Authorship versus content representation: What’s the way forward for equality?

Just over a week ago, author Kamila Shamsie spoke out publically, including in The Guardian and The Bookseller, proposing that 2018 should become the Year of Publishing Women (YPM), in order to help counterbalance the prevalent gender bias in Publishing towards male authors.

Why is YPW needed?

Much focus has been cast, especially in recent years, on literary prizes tending to favour male writers as winners. One of the most closely scrutinised prizes on this front has been the Man Booker Prize. Last year, it came under criticism once again when, on a longlist of 13 titles, only three were written by women. Though the Booker’s judging chairs are normally held by men, the panels themselves tend to be fairly evenly mixed between the genders. Yet, even an unbiased judging panel can only deal with the books submitted to them and that’s where the problem lies.

In the last five years, slightly under 40% of the submissions to the Booker have been written by women, that’s 20% less than submissions of books written by men. Interestingly, however, female writers have won exactly 40% of the prizes, so it is safe to assume that percentage of female winners would rise in response to more submissions written by women.

There can be no argument that this ratio is certainly better than it used to be, helped by movements such as the inception of the Women’s Prize for Fiction 20 years ago in response to a one memorably all-male Booker shortlist, but it is still nowhere near equal.

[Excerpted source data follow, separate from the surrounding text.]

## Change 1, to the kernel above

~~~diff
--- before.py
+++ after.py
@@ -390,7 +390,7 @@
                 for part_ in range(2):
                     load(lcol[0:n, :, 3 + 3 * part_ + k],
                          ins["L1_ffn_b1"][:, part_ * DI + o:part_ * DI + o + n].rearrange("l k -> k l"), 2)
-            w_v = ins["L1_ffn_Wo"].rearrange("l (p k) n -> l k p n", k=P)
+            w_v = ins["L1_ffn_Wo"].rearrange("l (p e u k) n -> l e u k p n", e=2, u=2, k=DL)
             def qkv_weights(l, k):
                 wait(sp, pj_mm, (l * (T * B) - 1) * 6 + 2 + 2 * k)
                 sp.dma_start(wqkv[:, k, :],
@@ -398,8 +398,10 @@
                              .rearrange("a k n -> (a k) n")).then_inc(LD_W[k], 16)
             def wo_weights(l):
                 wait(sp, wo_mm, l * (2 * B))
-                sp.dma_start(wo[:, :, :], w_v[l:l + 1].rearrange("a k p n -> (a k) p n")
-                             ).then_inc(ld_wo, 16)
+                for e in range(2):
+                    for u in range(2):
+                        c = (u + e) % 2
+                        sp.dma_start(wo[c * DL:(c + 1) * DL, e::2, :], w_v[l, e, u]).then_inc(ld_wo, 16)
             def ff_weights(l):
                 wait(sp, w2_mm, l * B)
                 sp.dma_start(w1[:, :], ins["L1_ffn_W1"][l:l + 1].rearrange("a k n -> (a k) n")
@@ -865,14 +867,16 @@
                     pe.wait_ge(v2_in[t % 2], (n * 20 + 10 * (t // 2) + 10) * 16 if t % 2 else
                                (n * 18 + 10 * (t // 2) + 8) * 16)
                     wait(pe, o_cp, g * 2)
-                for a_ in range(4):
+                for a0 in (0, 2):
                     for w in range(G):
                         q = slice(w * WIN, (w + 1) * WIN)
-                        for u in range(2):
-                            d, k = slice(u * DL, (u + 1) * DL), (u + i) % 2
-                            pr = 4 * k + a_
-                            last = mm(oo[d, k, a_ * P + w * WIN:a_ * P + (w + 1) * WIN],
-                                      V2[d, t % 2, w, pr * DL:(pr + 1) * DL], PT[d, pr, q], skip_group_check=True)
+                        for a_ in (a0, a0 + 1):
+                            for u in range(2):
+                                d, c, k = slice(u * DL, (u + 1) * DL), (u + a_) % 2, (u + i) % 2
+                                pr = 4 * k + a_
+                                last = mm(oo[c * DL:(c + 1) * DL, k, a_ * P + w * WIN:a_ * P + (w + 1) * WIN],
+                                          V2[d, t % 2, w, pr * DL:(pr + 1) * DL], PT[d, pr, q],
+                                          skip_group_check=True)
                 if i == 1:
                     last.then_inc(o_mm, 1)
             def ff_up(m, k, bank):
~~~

Literary prizes aren’t the only problem either: female authors tend to get less review coverage, less focus in the media, in interviews and in panel discussions inside and outside the trade.

In an effort to bring more balance to the industry, Shamsie proposed that 2018 should be the year of publishing only books by women. And, in response to that, the internet proceeded to explode with opinions.

The Reactions

Responses range from absolute support to those debating whether or not the proposal would actually help the feminist cause. The Bookseller published an excellent summary on the mixed responses from the trade, in which it was pointed out that female authors probably do much better than male authors in terms of sales and that we should focus on these successes instead of defeats.

However, from her Tweets hashtagged #NatCon (National Conversation), it appears that a large part of Shamsie’s goal may have been to bring these issues to the fore and get them talked about. Even if the YPW never happens, she has at least undeniably succeeded in that.

Indeed, Shamsie has opened up an industry-wide debate about the issues of diversity in authorship and in Publishing, not just with regards to gender, but also ethnicity, sexuality and culture. The content we produce and put forward, it seems, isn’t just suffering under male dominance; it’s suffering white middle-class dominance as well.

But what female protagonists?

Yet, in all this call for diversity, one area has been somewhat overlooked: the content itself. Though Shamsie briefly pointed out that recent research conducted by author Nicola Griffith shows a drastic bias towards male protagonists in books that win literary prizes, she made little further call for diversifying content. However, over the last 15 years, while only two Booker winners have had female protagonists and one both female and male, a whopping 12 had male protagonists. For the Pulitzer, the stats are even worse: for the last 15 winners, not one has had a female protagonist. To me, these are truly worrying statistics.

Content bias should concern us just as much as the identity of the authors we publish, because it doesn’t just affect the industry but also the wider reading audience. We cannot expect women and other under-represented groups to be seen equally and treated equally if we do not represent them properly in the content we produce. The Bechdel Test is an excellent example people attempting to address this issue in the film industry, though the test itself has come in for criticism.

It is not enough just to publish books by women: we need to be publishing books about women too.